После реабилитации я начал регулярно ездить в Россию, охваченный, как и многие, чувством надежды, если не эйфории, на возможное посткоммунистическое возрождение. Я хотел участвовать в меру своих сил в этом процессе. Одним из первых моих вкладов был перевод и издание книги по разрешению конфликтов «Выиграть может каждый», которая, мне казалось, была полезной для наработки новых политических навыков в России.
Я связался с автором книги Хеленой Корнелиус и с Сетью по разрешению конфликтов (СРК) в Австралии, что позволило провести ряд семинаров по разрешению конфликтов и миротворчеству под эгидой Российской Академии Наук и различных международных организаций, таких как ЮНЕСКО, Европейский Союз, International Alert. Начав работать сначала как переводчик на одном из первых в России семинаров по урегулированию этнических конфликтов, я начал руководить группами тренеров из разных стран на семинарах в Пятигорске и, позднее, в Амстердаме. Став членом Института по исследованию мира и конфликтов при университете Сиднея, я публиковал статьи о воздействии раннего психологического воспитания на будущие навыки при разрешении конфликтов.

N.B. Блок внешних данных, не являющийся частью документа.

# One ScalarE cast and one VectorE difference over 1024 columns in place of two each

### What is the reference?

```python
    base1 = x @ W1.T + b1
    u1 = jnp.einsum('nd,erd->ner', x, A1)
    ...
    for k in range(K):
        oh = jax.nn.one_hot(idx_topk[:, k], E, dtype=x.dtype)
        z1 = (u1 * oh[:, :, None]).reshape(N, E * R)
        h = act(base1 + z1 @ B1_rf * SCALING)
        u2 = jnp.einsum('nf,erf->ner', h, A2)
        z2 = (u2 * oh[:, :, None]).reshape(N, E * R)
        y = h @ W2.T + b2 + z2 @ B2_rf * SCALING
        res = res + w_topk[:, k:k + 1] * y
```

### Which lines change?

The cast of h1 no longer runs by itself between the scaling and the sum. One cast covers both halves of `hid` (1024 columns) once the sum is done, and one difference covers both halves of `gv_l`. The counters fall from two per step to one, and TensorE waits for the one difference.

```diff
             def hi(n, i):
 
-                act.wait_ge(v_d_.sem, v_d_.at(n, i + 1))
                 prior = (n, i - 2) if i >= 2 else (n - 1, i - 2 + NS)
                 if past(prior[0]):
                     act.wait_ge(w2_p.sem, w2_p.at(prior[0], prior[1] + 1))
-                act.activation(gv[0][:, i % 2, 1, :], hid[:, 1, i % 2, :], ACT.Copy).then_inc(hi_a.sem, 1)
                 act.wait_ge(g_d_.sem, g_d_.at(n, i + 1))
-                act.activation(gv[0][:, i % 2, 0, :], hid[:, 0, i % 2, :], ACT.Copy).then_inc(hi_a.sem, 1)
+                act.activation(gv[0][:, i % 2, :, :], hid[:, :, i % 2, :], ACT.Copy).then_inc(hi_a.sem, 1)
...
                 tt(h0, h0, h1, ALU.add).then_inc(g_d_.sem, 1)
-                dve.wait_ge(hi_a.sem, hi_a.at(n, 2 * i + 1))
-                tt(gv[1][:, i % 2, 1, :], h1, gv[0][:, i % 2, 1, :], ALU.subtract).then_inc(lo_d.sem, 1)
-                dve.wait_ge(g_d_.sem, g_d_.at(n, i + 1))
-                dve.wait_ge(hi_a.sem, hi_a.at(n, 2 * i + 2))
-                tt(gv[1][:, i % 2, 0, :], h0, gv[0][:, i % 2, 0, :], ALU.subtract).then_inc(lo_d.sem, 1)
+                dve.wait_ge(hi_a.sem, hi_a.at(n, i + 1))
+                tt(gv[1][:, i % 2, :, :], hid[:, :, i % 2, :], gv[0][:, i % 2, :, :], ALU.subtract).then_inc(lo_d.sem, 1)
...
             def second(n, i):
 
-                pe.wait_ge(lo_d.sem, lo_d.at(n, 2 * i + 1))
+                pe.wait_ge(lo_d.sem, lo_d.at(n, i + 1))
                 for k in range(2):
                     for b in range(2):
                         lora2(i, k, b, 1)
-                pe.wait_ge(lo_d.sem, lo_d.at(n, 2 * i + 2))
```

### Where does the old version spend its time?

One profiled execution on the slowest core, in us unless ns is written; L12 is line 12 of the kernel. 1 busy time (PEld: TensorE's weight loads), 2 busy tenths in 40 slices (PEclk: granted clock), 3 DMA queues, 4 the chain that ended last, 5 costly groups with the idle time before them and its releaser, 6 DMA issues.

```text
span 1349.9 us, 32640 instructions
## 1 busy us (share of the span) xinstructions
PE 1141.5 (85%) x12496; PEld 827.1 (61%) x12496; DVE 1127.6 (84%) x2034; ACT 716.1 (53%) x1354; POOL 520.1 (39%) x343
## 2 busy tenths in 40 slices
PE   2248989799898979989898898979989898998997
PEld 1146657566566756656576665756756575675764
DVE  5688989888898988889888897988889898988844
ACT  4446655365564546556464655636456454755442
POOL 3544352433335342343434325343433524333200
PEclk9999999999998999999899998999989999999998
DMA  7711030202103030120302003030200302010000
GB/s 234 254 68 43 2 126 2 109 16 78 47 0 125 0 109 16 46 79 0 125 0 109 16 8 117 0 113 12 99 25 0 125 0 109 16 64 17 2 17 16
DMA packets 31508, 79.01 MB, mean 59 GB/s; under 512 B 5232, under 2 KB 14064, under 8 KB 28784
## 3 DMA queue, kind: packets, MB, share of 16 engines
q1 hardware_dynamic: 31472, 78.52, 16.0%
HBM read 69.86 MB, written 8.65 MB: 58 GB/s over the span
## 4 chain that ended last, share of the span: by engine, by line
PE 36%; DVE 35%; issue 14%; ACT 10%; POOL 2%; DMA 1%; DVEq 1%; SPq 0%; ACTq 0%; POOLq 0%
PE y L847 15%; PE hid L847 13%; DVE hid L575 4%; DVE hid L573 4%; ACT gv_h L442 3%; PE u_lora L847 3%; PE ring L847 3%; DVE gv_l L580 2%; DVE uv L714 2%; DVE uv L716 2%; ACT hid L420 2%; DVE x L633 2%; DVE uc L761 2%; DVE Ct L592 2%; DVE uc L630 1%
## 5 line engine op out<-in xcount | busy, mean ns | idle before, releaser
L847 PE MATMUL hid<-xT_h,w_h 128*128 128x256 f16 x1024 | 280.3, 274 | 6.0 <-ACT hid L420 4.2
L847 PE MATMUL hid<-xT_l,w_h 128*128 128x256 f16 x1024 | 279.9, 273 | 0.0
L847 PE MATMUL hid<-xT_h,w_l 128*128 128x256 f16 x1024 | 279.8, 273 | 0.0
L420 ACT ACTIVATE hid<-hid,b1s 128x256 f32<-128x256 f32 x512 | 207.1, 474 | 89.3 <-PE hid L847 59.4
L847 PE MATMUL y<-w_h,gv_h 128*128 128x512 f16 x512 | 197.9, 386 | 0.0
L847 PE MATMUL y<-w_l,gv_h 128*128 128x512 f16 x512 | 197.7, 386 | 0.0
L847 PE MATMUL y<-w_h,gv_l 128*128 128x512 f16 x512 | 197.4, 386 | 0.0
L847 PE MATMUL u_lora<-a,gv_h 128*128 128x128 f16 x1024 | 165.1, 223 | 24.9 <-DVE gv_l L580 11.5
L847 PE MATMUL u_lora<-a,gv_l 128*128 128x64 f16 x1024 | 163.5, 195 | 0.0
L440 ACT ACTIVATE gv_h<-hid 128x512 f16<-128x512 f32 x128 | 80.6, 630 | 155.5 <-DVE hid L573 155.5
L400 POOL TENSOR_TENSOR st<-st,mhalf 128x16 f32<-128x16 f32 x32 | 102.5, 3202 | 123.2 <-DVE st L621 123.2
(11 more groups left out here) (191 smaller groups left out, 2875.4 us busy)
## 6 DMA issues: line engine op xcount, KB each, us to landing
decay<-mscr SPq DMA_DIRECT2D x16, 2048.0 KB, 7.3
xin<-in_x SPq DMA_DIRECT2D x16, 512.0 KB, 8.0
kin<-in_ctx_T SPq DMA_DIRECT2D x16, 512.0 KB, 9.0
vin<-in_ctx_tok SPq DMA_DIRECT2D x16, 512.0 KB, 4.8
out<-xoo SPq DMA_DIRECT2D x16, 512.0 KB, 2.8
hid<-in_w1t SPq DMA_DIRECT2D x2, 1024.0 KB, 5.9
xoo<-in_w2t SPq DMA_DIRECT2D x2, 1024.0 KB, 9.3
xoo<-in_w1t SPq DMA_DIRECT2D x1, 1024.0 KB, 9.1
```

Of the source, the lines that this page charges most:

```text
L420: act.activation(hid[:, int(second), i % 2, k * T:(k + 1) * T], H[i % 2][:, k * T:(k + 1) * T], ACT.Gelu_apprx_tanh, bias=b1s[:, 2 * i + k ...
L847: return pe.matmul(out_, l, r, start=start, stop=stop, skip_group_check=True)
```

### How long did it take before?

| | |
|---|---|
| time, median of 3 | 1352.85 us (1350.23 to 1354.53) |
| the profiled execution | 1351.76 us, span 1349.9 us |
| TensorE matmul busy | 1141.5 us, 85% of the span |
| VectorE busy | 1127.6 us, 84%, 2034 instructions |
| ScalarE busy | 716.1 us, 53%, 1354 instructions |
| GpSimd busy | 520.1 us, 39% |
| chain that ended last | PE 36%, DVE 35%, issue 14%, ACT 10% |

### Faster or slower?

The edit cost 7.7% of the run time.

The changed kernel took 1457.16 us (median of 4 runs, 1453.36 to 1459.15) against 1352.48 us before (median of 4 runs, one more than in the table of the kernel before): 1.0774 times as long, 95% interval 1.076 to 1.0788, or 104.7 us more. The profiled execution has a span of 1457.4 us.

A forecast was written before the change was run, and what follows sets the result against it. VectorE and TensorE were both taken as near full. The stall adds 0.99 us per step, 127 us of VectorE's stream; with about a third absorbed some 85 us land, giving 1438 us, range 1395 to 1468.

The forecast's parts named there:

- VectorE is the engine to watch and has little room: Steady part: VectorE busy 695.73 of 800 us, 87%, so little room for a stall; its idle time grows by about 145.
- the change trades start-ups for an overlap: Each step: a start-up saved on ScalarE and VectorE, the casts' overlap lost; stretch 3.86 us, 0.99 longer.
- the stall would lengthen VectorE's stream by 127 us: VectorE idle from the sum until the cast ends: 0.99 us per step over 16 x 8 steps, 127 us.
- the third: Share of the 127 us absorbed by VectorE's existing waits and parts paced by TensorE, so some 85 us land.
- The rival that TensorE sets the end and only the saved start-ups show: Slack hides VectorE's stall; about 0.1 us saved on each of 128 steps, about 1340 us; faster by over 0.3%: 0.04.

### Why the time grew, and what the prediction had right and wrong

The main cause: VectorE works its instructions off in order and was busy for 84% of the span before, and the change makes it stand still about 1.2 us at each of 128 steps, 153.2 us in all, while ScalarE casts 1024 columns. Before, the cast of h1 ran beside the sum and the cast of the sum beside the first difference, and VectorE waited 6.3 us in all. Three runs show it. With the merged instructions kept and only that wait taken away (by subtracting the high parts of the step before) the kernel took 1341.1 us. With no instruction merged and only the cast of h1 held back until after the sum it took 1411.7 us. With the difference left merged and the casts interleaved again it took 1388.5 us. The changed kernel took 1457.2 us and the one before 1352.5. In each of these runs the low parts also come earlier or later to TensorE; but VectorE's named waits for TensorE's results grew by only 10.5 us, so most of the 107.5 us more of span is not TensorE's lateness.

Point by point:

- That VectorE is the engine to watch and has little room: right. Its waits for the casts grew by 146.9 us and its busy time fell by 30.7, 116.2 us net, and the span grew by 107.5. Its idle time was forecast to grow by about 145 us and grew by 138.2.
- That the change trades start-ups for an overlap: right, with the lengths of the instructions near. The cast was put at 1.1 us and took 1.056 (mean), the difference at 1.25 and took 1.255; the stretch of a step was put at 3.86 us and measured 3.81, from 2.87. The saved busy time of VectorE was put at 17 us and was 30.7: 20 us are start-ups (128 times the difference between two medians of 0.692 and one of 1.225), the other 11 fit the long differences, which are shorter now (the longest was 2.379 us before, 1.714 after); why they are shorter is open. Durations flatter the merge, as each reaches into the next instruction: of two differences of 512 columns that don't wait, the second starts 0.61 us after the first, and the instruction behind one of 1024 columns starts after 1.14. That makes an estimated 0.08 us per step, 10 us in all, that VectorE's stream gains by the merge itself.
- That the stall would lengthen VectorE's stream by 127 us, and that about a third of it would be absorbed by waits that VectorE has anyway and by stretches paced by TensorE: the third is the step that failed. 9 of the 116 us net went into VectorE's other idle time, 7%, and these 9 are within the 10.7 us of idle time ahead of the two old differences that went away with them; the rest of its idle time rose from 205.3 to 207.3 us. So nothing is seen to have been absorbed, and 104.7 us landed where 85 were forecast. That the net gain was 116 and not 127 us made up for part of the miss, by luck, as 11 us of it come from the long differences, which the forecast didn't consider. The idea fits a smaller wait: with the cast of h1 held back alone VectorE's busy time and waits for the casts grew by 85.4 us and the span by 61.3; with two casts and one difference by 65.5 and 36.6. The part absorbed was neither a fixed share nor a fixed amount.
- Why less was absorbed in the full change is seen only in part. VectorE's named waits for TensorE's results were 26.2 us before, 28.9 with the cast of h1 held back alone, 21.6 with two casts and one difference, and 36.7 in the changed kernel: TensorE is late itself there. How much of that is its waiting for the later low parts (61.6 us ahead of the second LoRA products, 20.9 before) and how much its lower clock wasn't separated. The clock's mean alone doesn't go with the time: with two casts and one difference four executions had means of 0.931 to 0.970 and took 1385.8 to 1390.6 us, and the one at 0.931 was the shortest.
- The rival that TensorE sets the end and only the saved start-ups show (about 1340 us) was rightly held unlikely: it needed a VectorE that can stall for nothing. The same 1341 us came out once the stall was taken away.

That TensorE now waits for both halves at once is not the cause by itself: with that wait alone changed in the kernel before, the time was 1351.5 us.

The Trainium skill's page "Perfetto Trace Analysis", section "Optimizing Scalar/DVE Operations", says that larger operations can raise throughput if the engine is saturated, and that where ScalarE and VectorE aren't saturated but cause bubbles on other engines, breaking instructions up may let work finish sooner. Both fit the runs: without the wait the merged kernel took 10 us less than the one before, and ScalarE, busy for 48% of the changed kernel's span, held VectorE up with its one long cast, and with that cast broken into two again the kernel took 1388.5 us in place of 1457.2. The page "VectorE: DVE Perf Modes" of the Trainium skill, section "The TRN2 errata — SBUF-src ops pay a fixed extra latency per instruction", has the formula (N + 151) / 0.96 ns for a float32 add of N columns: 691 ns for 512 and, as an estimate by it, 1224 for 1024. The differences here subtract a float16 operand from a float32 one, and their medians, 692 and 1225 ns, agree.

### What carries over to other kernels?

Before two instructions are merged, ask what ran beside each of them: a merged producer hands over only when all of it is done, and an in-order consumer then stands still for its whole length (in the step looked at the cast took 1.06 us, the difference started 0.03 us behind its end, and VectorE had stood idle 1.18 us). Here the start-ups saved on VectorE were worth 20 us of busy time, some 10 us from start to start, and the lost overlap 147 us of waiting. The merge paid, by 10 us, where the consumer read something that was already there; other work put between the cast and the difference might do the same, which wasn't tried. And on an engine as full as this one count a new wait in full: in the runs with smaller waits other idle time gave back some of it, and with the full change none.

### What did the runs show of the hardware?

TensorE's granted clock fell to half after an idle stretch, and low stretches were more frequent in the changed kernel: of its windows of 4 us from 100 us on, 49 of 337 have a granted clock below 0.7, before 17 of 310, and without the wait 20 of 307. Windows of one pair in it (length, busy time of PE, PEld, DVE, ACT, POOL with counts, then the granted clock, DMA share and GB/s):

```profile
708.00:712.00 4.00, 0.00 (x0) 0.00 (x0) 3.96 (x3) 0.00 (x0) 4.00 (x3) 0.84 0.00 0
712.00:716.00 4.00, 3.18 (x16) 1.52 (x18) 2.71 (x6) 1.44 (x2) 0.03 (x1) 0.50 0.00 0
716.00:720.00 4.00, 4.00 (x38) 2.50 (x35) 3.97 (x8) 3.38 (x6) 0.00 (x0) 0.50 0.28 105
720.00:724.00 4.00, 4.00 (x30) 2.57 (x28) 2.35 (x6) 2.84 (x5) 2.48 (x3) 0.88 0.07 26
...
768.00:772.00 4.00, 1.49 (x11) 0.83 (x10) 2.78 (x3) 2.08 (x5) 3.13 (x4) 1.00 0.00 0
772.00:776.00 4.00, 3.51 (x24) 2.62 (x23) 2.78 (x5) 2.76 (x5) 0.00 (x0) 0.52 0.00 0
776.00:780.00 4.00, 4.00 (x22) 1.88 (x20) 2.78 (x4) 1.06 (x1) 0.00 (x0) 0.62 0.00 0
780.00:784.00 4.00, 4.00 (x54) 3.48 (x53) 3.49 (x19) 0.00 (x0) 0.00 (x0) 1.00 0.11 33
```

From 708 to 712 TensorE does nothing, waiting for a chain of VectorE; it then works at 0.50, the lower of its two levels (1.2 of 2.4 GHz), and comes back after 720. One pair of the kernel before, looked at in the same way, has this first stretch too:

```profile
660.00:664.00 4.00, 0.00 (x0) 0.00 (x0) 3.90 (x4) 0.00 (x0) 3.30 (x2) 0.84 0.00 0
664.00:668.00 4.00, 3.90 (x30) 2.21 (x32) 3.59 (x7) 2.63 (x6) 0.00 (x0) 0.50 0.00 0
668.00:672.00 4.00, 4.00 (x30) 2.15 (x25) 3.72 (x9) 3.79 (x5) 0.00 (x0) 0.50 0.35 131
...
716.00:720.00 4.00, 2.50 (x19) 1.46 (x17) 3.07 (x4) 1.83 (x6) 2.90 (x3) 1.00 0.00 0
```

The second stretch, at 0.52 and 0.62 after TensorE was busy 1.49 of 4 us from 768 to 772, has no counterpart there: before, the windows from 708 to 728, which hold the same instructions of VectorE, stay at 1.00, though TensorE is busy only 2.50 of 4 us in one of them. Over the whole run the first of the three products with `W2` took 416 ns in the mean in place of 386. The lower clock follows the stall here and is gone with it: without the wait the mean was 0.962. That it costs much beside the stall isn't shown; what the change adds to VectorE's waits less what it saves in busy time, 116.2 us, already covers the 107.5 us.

Поначалу в России был большой интерес к этой теме. Сеть по разрешению конфликтов получала тысячи писем из разных мест. Новая Россия находилась на пике реформ, которые, как предполагалось, позволят ей присоединиться к ведущим странам мира. Чего только не было' в письмах, приходивших к нам — от тревоги в отношении глобальных конфликтов до семейных историй и просьбы прислать из Австралии пару новых шин для колхозного грузовика. Сотни людей просили помочь им уехать на Запад, рассказывая об ужасных условиях своей жизни. Некоторые спрашивали, как им присоединиться к СРК и создать подобные организации на территории бывшего Советского Союза. Особенно острый интерес проявляли люди, живущие в конфликтных зонах, таких как Кавказ. Российская Академия Наук, вместе с другими организациями на Западе, спонсировала проведение ряда семинаров-тренингов продолжительностью до двух недель.

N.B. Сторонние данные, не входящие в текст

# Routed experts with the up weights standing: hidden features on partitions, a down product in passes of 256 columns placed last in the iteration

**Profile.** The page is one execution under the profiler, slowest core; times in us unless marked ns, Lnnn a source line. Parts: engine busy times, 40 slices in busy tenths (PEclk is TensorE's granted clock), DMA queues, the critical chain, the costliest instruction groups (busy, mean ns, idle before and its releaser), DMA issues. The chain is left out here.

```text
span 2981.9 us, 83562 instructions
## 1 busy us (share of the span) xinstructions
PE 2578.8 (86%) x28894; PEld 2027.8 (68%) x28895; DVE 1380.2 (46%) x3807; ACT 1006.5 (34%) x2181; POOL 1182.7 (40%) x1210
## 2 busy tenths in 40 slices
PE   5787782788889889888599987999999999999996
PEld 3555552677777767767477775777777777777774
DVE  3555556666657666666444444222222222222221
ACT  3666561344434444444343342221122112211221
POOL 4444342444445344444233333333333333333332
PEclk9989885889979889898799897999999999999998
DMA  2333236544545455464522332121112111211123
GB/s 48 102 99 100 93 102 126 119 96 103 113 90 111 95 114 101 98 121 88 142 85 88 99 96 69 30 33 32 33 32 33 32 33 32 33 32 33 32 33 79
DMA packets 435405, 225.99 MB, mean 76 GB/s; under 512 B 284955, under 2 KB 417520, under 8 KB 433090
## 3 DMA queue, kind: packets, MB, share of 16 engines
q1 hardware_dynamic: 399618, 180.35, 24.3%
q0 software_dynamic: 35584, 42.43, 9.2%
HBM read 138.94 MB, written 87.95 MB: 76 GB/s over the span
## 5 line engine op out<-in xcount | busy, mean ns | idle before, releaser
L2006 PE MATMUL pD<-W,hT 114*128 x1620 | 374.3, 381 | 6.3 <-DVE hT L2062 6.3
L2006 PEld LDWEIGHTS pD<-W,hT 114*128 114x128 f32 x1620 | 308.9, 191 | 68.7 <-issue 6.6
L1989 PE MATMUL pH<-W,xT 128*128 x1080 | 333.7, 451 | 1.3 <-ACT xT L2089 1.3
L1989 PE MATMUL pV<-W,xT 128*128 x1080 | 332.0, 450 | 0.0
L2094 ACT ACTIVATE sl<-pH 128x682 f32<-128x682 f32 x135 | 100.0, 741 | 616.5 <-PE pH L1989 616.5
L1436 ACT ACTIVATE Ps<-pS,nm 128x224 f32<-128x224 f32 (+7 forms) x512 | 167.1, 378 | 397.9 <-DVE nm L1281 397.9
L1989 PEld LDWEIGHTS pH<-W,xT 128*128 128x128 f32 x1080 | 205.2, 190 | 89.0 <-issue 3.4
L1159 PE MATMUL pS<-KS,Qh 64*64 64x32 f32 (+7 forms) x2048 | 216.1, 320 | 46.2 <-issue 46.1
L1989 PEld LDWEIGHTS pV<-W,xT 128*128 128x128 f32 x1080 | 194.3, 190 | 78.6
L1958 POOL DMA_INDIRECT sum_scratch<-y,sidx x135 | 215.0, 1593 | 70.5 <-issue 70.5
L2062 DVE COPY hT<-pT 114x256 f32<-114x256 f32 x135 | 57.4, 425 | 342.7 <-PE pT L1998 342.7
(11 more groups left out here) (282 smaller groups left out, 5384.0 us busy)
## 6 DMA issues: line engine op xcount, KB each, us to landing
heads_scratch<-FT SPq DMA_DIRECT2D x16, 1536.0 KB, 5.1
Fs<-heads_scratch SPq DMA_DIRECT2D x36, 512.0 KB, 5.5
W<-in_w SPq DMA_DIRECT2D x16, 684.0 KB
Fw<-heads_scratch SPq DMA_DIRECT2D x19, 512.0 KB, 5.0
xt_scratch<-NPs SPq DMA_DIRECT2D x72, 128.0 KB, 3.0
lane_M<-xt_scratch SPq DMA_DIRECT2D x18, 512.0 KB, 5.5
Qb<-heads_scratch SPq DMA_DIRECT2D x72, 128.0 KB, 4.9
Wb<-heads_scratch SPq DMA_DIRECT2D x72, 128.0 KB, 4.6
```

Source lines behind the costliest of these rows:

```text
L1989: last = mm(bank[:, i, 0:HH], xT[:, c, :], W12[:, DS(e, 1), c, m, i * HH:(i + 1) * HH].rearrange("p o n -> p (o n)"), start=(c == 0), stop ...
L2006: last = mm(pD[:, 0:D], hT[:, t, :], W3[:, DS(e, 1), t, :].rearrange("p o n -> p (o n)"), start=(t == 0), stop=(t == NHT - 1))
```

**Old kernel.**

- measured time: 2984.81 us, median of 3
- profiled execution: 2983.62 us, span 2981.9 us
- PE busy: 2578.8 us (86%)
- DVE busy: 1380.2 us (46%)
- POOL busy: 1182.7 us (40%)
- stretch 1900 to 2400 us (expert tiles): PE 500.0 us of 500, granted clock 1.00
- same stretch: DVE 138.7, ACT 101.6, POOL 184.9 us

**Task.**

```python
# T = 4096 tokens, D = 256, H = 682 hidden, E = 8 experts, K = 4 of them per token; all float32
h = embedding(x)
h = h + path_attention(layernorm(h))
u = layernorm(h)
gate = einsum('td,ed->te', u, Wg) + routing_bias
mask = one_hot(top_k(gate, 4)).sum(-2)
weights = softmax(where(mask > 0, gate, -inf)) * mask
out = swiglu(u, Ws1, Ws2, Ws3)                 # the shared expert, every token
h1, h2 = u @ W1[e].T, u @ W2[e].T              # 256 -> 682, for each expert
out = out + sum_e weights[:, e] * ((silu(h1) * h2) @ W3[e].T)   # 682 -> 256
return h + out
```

Однако, когда большинство общественных структур, подобных профсоюзам, стали разваливаться, и многие образованные люди вынуждены были бороться за элементарное выживание, интерес к работе конфликтологов стал падать. Сети, которые мы создавали, таяли на глазах. Базовые ценности, сформированные при советской системе, столкнулись с либерально-демократическими ценностями — основой психологии разрешения конфликтов. Наши слушатели жадно впитывали информацию и новые умения с ролевыми началами, но когда дело доходило до реальной жизни, вновь сформированные умения куда-то испарялись. Трудно было изменить жизненные принципы взрослых людей, если их главные установки формировались десятилетиями.

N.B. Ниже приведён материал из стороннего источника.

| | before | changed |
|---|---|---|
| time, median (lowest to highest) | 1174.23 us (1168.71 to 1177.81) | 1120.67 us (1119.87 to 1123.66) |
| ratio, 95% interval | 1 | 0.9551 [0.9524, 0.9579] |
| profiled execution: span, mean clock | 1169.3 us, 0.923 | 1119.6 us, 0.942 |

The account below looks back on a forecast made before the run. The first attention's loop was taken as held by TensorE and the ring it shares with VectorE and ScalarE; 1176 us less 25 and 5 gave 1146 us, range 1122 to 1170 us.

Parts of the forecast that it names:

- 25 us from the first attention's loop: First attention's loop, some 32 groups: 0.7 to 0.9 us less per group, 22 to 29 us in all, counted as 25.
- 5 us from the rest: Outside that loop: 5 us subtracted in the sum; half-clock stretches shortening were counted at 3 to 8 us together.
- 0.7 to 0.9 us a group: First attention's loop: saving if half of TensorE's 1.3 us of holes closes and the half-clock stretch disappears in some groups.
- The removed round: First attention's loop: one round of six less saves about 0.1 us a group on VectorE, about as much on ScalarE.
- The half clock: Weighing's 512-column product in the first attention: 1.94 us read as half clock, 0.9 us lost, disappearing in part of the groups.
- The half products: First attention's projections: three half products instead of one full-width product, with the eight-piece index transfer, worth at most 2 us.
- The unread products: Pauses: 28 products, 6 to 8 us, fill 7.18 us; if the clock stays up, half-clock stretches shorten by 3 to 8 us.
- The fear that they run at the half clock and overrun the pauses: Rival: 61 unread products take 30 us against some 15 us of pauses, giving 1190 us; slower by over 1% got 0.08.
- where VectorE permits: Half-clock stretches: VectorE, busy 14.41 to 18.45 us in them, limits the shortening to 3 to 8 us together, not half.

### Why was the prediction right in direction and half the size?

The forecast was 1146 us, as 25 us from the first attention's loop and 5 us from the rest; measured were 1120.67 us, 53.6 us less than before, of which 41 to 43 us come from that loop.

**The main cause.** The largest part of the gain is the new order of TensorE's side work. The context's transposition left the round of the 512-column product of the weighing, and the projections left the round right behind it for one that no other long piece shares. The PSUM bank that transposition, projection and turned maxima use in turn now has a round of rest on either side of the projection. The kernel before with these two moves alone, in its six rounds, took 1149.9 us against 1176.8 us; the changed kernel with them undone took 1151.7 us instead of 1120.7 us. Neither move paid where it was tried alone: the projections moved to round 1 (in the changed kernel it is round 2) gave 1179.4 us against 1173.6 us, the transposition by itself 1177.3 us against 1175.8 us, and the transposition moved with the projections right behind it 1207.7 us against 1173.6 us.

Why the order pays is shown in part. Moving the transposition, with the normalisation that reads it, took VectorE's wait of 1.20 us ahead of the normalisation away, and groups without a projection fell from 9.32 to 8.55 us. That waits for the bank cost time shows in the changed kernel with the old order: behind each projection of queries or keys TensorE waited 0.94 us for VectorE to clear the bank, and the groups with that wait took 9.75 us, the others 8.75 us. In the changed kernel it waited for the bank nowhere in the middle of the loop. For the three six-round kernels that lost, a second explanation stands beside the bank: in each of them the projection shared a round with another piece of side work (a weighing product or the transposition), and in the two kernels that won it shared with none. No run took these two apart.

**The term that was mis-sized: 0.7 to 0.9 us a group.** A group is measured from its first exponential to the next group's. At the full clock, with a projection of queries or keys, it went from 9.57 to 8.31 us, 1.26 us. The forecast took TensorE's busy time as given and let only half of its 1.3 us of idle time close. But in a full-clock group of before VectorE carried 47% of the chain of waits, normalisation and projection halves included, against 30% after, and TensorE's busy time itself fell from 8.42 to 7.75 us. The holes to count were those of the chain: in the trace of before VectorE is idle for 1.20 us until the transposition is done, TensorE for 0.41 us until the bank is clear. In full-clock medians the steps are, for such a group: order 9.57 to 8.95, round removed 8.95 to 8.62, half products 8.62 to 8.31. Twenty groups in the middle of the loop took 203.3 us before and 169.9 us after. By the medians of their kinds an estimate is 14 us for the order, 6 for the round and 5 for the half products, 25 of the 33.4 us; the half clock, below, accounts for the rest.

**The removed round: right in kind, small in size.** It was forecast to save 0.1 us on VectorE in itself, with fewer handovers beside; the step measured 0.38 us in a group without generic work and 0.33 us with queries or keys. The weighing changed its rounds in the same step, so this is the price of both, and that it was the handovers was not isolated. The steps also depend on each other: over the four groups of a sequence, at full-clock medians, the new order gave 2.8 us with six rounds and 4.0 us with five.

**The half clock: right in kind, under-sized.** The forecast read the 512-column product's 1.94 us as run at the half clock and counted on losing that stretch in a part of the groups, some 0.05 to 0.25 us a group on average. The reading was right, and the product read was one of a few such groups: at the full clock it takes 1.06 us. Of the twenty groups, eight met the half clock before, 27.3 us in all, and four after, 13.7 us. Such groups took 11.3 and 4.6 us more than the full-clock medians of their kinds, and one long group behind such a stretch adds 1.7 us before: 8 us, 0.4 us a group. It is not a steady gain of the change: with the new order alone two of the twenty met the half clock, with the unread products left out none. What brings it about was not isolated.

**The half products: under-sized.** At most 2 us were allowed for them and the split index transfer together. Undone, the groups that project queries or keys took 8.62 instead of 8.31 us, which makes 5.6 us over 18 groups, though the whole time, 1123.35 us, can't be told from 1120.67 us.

Помню случай, произошедший в конце семинара в Пятигорске, когда наши слушатели, овладев, по меньшей мере, двенадцатью приемами разрешения конфликтов, пасовали при простейшей ссоре: реагировали на провокацию в глубоко укоренившейся манере, послав своего обидчика к черту. Война в Чечне вспыхнула после одного из семинаров, который мы проводили вблизи Амстердама, с российской и кавказской молодежью и лидерами их общин.
Люди — ни в семье, ни на улице, ни в Думе — абсолютно не умели и не хотели слушать и понимать друг друга. Но перемены могут произойти лишь в том случае, если толерантность в обществе будет поддержана высшим руководством, которое должно само следовать этим принципам. Похоже, что в России, как и на Ближнем Востоке или в Южной Америке, осознание необходимости разрешения конфликтов более или менее мирным путем может прийти лишь в конце взаиморазрушительной схватки, во время которой будут испытаны все средства, кроме мира.
Когда я ездил в Ливан и Израиль для обучения разрешению конфликтов после окончания гражданской войны в Ливане (наши поездки и работу спонсировал ЮНЕСКО), то видел целые кварталы, разрушенные взрывчаткой, подобно консервным банкам, вывороченным гигантским ножом. Можно было лишь догадываться о масштабах человеческой трагедии, которую повлек за собой этот конфликт. Меня поразила степень недоверия и ненависти, испытываемых многими ливанцами по отношению к Израилю, и, в свою очередь, израильтянами — к арабам.
Корни конфликта шли в глубины расовой памяти, насилие и жертвы вскрывали старые раны и делали мирное разрешение конфликта практически невозможным без вмешательства третьей силы, которой оба противника могли бы доверять. По мнению некоторых наших семинаристов в Ливане только полное физическое устранение евреев с Ближнего Востока могло разрешить глубоко укорененный конфликт. В Бейруте палестинцы показывали мне свои документы, надлежащим образом оформленные британскими оккупационными властями, на земли и дома, находящиеся там, где теперь современный Израиль. Никто из них не хотел и знать о тысячах евреев, изгнанных с насиженных мест в арабских странах.
Война больше не казалась мне сущим безумием. В войне была внутренняя логика, связанная с самой человеческой историей: в прошлом это было хорошее средство, чтобы обрести контроль над чужими ресурсами, сохранить свои и избавиться от конкуренции. Война оказалась встроенной в человеческое существование, стала биологической «привычкой», сломать которую будет нелегко. За «войной с террором» стоит столкновение цивилизаций, столкновение архаического прошлого человечества и его не совсем еще понятного будущего.